Yes RHEL9 is on OpenSSL 3.x... and yes that confirms that FIPS_mode_set is being done inside the initialisation function for a library. Probably libssl/libcrypto itself.

huckabeec commented 3 weeks ago

So looks like we'll have to move to RHEL9 for our 4.x testing, not sure how to fix an issue the library causes for itself on loading.

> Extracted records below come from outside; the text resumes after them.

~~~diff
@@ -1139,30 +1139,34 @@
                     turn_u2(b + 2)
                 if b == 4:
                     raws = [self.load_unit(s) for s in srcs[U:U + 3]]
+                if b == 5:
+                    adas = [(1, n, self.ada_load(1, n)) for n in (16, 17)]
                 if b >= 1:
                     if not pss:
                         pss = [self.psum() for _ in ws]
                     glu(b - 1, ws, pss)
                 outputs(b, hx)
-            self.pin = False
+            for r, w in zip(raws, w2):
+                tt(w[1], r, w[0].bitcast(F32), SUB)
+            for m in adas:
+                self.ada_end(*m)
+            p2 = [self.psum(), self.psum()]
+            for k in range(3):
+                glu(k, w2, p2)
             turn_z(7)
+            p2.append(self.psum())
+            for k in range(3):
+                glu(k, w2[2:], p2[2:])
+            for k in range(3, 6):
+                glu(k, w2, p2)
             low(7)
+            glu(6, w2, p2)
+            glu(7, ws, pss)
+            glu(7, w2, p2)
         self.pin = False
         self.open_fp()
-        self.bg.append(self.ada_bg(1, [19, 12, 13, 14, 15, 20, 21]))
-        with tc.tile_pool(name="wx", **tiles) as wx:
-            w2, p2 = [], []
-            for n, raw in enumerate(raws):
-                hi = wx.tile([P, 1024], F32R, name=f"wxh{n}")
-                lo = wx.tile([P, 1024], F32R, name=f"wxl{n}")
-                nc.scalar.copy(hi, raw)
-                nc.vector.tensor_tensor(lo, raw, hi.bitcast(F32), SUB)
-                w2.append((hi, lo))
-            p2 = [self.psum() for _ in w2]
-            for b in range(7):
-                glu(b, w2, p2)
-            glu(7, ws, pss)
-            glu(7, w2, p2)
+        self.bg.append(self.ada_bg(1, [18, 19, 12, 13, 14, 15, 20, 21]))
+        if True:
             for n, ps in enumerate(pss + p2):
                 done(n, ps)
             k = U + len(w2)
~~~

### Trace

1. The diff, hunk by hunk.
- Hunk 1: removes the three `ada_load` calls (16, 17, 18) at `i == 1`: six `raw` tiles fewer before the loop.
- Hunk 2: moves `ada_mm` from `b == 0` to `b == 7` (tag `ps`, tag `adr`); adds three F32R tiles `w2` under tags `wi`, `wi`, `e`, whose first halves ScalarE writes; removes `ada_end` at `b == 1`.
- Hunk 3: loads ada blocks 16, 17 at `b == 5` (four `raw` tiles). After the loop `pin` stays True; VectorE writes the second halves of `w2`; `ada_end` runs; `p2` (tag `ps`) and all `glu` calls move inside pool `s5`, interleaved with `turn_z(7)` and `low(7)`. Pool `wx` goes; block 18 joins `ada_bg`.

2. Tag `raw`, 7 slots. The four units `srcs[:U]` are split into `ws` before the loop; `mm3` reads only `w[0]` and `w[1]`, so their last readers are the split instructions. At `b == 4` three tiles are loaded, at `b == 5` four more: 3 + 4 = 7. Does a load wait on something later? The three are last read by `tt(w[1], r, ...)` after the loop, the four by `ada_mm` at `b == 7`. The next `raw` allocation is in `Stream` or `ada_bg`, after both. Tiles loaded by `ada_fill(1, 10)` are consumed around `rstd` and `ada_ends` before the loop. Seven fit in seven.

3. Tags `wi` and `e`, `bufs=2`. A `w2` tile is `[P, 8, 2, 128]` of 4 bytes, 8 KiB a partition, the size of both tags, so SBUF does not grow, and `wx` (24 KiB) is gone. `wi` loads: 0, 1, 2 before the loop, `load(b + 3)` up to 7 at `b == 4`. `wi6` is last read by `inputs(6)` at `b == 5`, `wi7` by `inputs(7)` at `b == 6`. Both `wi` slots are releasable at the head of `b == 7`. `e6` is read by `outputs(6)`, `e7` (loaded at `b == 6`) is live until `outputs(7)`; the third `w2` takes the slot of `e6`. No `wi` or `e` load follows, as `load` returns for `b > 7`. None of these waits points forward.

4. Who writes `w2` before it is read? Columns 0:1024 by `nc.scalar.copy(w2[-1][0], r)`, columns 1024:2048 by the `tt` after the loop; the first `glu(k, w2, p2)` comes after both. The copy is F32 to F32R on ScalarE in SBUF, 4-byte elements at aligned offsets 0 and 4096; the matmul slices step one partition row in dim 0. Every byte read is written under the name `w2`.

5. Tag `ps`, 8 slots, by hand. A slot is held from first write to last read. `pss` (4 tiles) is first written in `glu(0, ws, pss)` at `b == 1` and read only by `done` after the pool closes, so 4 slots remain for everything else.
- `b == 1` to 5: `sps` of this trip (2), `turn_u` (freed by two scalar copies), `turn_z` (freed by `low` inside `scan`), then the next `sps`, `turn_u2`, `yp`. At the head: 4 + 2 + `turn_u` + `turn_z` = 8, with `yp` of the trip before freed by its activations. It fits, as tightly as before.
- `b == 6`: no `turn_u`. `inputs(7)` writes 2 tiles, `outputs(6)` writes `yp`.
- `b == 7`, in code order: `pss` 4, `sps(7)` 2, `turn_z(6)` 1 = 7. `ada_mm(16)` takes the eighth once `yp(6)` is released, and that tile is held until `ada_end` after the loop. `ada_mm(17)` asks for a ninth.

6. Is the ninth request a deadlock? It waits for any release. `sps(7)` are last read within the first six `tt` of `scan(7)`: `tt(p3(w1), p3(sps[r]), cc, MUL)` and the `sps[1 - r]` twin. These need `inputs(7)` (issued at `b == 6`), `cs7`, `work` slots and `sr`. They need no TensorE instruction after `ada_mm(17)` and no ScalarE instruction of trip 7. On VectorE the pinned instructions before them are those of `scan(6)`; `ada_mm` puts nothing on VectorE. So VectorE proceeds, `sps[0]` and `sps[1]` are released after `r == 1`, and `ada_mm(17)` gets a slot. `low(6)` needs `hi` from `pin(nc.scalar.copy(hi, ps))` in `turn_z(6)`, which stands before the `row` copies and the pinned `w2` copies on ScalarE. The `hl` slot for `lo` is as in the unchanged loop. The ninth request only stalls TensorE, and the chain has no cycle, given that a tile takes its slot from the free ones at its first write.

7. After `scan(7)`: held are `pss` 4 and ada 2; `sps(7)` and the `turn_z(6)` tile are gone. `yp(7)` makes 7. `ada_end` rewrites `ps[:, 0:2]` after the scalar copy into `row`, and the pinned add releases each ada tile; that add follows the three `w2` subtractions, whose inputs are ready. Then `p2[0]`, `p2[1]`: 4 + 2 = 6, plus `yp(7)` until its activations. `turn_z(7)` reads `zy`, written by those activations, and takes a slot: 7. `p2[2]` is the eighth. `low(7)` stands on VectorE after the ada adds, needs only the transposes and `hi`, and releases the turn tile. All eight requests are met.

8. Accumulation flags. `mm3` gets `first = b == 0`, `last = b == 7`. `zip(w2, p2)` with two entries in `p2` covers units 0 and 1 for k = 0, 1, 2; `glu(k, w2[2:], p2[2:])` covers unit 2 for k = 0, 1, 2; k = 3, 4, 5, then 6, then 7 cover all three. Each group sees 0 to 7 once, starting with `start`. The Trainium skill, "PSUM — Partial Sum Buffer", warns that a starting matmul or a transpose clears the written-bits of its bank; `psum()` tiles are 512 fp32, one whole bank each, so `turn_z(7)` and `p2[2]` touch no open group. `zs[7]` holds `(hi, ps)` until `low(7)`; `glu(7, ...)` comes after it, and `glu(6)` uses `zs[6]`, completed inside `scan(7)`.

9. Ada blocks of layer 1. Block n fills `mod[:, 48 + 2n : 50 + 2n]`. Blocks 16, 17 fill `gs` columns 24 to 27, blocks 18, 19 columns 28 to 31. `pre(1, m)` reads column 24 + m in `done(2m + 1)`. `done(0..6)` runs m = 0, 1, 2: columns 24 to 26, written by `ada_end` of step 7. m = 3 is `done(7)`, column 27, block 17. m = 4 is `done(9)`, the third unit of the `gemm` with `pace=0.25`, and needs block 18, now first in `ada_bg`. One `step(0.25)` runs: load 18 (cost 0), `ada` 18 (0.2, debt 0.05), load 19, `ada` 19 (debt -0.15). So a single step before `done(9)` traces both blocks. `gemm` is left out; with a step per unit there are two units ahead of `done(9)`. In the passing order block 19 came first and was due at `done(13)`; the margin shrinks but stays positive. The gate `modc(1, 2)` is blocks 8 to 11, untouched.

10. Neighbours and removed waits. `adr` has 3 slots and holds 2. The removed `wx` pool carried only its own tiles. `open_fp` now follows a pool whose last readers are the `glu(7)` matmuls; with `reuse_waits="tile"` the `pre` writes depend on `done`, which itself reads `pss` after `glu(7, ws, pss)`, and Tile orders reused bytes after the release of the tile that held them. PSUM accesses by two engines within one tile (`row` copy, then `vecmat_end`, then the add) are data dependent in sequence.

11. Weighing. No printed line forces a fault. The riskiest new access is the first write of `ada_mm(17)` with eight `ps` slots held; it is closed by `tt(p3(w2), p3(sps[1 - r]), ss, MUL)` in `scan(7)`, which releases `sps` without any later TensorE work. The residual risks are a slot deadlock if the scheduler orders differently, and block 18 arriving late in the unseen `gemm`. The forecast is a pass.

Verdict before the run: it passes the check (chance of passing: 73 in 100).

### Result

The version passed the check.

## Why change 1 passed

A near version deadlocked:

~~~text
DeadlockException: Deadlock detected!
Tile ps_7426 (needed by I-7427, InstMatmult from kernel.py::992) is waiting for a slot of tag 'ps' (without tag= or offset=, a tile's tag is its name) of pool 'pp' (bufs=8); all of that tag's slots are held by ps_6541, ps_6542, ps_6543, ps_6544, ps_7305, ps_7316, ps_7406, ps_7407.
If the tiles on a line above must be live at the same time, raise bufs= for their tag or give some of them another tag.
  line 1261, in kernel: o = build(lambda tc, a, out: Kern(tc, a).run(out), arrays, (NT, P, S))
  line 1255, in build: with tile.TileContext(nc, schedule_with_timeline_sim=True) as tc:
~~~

For my own enlightenment, the 3.x line works fine on RHEL8 in FIPS mode, so I assume the OpenSSL initialization in 4.x s just that different to have this issue ?

arr2036 commented 3 weeks ago

I don't believe v3.x uses custom memory allocators. In v4 it's needed so that we can over-allocate the C call stacks OpenSSL uses for "yielding" out of the certificate validation callbacks. It's a horrible hack, but fixes some crashes we were experiencing in EAP-TLS and friends.

I've now officially removed support for OpenSSL < 3.0.0 from the server, primarily due to this FIPS issue. This means the minimum OS versions for v4 are FreeBSD 14, Debian 12, Ubuntu 22.04, Rocky/RHEL 9.